Tom Hardy originally had your role, but he had to drop out to finish “The Revenant.” How did you get the part?
I was following this project very jealously from the sidelines. All these new cast members were being added, and nobody was calling me. Then I heard about Tommy dropping out. My reps called me and said they’d set up a meeting for me with [director] David Ayer. We sat down in a bar in Toronto and we hit it off. We understood where we were coming from.
In the audition, we just hit it off. The room was gelling. He proved he was an actor’s director. I come from the theater initially, so I respond very well to getting stuff thrown at you. It helps me show what I can do.
How did you prepare?
The first thing David told me was “get big.” So I did that. I gained 35 pounds in three months. Trained a lot. Ate a lot. I did gain a little too much on the belly, so I had to lose that.
I became close with our military advisers on the film. Two of them were former Navy SEALS who went on to become CIA operators. These guys were real life Rick Flags. We went through intense training. We’d go out in the woods and backpack with 50 pounds. They wanted to drain me physically and deprive me of sleep. For 60 hours we’d be doing these workouts. They’d show me videos of cartel beheadings and torture. The most awful things I’ve ever seen. The whole thing culminated with this six-hour exercise where they’d take over this abandoned meat locker — like this underground maze. They enlisted 15 to 20 Canadian military guys. We did these scenarios. Like hostage situations. We’d use blanks, but it was still crazy.
They showed me how you shoot or enter rooms. The most important part was the attitude. This guy isn’t just a top tier operator. He is a commander.
Did Jared Leto stay in character as the Joker throughout the shoot?
Yeah, he sure did. It was amazing to watch him work. I knew Jared before. I knew him personally. But I didn’t see that guy throughout the whole shoot. I met Mr. J. a couple of times. He was magnetic. He pulled off an amazing performance. The commitment and the concentration that he had was inspiring to watch.
He sent me some presents. He sent me a couple of used condoms. A couple of dildos. Some anal beads. Someone asked me, “Did you send him any presents back?” I’m like, “when someone sends you a used condom, I don’t want to play anymore. I don’t like your game, and I don’t want to play.”
Did the cast bond?
It was pretty much a love fest. When you look at what Jared did, sort of setting himself apart, it’s undeniable that concentration gets results. You look at what Daniel Day-Lewis does and it’s the same thing. The detail of his work and the amount of time he spent practicing with the character. It’s just awesome.

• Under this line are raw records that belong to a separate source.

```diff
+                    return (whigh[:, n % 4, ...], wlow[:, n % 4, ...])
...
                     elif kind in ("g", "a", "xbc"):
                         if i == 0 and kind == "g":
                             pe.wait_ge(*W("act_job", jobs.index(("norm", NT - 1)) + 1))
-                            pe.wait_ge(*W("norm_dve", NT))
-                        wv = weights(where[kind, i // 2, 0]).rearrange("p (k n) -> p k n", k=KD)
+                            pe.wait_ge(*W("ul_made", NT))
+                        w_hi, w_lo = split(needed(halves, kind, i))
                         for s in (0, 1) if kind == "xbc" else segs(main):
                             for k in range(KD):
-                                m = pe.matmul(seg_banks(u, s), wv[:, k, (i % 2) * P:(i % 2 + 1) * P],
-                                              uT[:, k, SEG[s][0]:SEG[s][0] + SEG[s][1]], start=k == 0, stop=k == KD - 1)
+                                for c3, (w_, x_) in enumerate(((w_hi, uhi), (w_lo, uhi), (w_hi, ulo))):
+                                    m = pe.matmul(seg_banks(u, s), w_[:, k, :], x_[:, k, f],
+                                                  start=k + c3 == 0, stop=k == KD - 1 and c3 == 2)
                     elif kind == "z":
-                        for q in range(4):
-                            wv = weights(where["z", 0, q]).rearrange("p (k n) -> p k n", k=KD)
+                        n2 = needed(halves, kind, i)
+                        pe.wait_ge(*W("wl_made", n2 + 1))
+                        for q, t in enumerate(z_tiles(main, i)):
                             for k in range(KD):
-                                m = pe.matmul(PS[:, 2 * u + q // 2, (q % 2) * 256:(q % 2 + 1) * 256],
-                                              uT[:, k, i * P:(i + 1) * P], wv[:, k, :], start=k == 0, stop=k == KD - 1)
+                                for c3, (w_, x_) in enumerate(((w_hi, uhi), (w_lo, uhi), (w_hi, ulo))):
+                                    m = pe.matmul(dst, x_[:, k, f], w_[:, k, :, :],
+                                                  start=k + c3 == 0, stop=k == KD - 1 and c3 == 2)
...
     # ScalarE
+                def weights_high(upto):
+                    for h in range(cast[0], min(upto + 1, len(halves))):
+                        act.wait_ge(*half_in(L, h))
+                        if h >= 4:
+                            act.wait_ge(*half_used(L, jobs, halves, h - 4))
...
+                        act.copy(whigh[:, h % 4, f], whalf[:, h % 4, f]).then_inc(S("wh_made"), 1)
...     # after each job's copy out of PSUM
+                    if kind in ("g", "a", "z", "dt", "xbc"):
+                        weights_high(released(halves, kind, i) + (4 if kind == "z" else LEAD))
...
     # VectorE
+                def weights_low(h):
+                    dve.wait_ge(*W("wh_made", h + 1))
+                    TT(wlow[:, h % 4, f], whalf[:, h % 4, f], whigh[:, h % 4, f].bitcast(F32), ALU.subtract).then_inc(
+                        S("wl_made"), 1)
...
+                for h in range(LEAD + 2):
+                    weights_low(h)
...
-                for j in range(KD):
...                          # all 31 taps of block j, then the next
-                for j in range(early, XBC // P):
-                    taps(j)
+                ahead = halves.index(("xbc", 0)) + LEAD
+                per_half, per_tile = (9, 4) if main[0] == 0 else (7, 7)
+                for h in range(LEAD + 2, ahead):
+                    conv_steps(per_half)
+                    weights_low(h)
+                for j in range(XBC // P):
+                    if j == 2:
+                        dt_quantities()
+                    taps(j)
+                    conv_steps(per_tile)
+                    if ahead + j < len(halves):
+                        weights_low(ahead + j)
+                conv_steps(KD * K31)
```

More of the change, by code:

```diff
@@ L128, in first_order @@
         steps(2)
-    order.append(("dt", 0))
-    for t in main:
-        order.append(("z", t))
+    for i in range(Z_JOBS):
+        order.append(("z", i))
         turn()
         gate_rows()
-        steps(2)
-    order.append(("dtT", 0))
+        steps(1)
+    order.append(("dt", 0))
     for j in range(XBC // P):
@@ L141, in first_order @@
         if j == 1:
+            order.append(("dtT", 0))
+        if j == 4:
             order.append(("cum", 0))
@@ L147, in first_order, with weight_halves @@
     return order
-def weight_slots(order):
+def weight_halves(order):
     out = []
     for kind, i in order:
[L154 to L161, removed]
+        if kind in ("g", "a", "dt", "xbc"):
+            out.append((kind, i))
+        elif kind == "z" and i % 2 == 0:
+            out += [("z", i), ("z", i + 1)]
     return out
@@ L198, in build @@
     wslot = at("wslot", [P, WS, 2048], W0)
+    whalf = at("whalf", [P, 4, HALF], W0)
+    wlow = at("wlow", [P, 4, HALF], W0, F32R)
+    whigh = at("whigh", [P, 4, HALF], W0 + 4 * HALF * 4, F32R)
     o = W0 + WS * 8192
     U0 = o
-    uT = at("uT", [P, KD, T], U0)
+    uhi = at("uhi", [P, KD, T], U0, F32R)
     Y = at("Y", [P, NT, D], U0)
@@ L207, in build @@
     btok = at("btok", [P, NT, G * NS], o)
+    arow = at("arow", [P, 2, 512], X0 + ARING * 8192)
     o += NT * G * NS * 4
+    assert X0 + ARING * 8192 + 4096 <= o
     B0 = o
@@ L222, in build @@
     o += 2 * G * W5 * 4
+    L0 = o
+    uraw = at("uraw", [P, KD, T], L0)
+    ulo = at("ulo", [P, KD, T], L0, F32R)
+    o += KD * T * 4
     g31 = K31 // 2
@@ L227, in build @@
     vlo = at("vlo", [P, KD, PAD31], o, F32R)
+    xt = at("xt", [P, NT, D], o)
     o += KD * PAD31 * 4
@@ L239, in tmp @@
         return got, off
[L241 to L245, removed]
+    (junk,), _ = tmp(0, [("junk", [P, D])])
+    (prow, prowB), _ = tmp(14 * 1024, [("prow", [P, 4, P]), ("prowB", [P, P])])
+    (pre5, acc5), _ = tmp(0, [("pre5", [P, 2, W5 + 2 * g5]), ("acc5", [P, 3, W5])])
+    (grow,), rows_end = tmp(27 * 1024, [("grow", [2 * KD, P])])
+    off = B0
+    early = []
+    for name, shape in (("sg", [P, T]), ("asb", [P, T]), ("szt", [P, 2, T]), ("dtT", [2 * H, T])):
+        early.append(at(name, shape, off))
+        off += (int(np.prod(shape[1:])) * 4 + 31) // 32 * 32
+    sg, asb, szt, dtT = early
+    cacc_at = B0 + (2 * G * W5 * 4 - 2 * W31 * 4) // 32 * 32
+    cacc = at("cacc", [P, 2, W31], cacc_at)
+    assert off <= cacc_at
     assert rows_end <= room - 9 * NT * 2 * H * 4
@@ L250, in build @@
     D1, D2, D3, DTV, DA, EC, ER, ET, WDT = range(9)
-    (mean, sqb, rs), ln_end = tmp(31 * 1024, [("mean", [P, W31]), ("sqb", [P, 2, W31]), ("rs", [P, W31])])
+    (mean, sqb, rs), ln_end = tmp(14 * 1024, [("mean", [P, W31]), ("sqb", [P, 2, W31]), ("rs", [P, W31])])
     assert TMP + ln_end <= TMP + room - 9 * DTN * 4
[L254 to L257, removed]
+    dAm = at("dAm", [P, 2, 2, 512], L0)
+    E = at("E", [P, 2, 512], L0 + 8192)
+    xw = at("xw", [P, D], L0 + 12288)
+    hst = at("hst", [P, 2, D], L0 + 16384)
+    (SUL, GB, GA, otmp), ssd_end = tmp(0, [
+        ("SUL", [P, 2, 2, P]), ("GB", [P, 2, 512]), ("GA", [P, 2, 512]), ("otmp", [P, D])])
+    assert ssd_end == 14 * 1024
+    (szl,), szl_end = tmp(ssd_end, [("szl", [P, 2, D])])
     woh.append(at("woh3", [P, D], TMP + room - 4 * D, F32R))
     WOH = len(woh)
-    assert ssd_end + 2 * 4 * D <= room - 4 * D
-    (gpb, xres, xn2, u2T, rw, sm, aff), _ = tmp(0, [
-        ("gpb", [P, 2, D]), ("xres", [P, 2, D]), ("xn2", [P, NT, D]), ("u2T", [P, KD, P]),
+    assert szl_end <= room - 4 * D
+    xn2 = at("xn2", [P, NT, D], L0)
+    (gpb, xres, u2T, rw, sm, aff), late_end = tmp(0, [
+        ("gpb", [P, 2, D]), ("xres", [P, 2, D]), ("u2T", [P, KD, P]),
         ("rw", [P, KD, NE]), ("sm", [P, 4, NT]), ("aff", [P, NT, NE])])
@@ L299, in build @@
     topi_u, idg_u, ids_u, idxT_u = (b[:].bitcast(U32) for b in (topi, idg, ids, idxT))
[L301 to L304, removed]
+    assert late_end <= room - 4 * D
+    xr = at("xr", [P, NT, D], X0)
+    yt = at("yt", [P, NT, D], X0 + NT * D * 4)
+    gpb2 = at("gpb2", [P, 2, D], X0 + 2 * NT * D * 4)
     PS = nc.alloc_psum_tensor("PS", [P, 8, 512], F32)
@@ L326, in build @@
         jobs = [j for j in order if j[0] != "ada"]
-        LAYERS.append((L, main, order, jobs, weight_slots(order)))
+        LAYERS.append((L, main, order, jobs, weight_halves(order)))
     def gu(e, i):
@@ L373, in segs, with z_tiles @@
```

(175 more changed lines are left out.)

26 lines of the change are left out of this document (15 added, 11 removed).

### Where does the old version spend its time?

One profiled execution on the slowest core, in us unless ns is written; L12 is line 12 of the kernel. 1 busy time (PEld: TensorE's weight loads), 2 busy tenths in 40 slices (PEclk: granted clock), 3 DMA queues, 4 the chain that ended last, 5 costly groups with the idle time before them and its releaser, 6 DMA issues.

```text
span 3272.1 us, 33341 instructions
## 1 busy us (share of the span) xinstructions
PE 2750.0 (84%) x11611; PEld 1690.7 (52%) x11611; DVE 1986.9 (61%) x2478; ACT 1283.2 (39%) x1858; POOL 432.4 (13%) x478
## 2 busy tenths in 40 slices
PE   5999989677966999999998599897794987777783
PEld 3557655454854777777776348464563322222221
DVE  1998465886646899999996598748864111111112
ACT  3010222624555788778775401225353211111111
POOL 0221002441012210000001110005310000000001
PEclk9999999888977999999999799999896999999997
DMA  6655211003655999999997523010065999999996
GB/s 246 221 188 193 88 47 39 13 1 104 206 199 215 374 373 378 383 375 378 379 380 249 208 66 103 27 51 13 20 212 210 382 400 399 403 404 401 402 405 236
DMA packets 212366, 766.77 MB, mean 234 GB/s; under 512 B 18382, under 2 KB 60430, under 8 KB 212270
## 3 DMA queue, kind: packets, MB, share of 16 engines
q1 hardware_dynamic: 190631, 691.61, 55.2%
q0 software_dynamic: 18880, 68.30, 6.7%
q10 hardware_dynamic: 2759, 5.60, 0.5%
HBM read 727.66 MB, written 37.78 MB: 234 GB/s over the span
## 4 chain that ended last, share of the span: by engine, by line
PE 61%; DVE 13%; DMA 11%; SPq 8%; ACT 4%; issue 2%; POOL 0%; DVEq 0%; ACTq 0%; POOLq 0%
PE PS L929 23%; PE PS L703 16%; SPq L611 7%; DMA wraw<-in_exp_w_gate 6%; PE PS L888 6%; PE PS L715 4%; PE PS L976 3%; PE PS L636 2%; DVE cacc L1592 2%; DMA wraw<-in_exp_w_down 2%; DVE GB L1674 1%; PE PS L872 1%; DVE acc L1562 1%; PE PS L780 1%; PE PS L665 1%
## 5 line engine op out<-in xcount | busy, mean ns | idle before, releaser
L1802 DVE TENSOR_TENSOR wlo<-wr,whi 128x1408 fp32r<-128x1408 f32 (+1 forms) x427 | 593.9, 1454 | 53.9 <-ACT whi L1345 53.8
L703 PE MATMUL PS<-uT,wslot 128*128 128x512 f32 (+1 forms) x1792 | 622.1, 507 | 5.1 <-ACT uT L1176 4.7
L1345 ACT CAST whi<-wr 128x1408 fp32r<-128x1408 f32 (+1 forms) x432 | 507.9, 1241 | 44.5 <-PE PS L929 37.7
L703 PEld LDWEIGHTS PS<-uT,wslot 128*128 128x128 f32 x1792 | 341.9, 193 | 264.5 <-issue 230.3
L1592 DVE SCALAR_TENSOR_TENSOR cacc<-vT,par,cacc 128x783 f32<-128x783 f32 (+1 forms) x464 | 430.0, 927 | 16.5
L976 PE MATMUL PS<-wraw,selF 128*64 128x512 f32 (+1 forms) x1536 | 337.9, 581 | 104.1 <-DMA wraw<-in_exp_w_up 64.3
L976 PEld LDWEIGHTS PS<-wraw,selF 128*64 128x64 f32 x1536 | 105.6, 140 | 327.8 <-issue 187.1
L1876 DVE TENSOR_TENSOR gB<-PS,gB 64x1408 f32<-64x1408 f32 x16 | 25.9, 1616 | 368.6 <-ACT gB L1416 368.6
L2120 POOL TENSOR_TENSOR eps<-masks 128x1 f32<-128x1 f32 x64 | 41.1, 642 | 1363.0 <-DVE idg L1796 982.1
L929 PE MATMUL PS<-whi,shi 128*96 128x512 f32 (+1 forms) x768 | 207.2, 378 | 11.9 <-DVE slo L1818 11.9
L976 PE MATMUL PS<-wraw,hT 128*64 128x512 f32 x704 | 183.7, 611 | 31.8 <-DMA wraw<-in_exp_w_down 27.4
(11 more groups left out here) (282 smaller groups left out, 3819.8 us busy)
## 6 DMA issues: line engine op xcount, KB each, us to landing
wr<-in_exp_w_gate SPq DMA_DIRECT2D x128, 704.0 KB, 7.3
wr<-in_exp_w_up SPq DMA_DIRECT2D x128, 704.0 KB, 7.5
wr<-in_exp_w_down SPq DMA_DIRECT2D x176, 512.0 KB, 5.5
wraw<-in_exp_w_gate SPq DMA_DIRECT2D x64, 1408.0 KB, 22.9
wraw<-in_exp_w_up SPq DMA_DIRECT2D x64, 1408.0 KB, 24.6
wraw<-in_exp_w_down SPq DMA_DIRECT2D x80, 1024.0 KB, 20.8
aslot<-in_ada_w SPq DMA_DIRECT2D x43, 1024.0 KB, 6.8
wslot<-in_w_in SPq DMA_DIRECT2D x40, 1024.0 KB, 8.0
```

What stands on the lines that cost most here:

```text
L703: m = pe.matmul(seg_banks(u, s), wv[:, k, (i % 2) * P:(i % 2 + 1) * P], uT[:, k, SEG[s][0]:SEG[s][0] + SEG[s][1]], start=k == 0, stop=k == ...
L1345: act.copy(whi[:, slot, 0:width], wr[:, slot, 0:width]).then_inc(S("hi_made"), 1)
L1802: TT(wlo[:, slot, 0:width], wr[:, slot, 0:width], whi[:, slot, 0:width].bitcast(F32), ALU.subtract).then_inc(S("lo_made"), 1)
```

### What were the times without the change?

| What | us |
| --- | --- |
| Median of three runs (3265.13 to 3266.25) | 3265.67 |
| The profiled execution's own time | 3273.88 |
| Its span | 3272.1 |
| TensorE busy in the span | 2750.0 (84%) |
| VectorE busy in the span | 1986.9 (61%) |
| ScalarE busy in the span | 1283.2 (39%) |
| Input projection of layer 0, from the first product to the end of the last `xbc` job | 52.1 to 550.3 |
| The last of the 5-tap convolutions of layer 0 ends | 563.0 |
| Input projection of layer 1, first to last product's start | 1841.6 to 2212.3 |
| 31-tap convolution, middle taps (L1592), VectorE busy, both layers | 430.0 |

What I think you lose with working in that way is the creativity of the ensemble. You have all these artists, these great artists together, and when you are social and when you are playing around, there’s a sense of humor that you can build together. You understand each other’s idiosyncrasies. Even if there’s a contentious relationship between your characters, there’s a humor that you can put into things. You can build comedy into those relationships. That’s what we were after with the squad.
I heard you all got tattoos together?
Yes. That was a great life decision.
Are you signed for more “Suicide Squad” sequels? Will Rick Flag appear in other DC Comics movies?
We’ll see. Maybe we’ll make more “Suicide Squad” movies. Who knows? The audience will decide.
If there’s like military involved in one of the other films than maybe they’ll call me. You can definitely see how Amanda Waller [the government agent played by Viola Davis] has a place in the other films. Maybe I’ll tag along with her.
There were reportedly a lot of re-shoots to fix the tone of the film and make it funnier. Was that true?
No. We did 95% action. It was just added action. That was a constructed narrative. It surprised me that it gets traction with people who should understand the film business better. Any film with a $125 or $135 million budget always has a block of re-shoots. Some do a week and some do a full month. It’s built into it. When you do a regular film the editor and the director will put together the movie and think, “Oh man, if we just had a little beat. It would elevate that.” But they have to work around it and work with what they have. On these big films they always have the luxury of going back and getting that beat and elevating it even more.
We’re all scheduled for a re-shoot period before we start the film. They put so much money into the shooting of these films and the marketing that to them it’s always worth getting it right.
Have you seen your “Suicide Squad” action figure yet?
I’m pretty much a veteran in the action figure game. I got my “RoboCop.” I got my “Suicide Squad.” It’s what I do.
You seem to do a lot of different types of projects. Indie films, television, big budget adventures. Do you fear typecasting?
That’s the main challenge. I try to do as many roles as I can. My favorite actors play very different kinds of parts. If I were ever to be so lucky to have an audience that was anticipating a film that I was going to do, I would love for them to have a feeling when my film was coming out to be thinking, “I wonder what he’s going to do with this role.”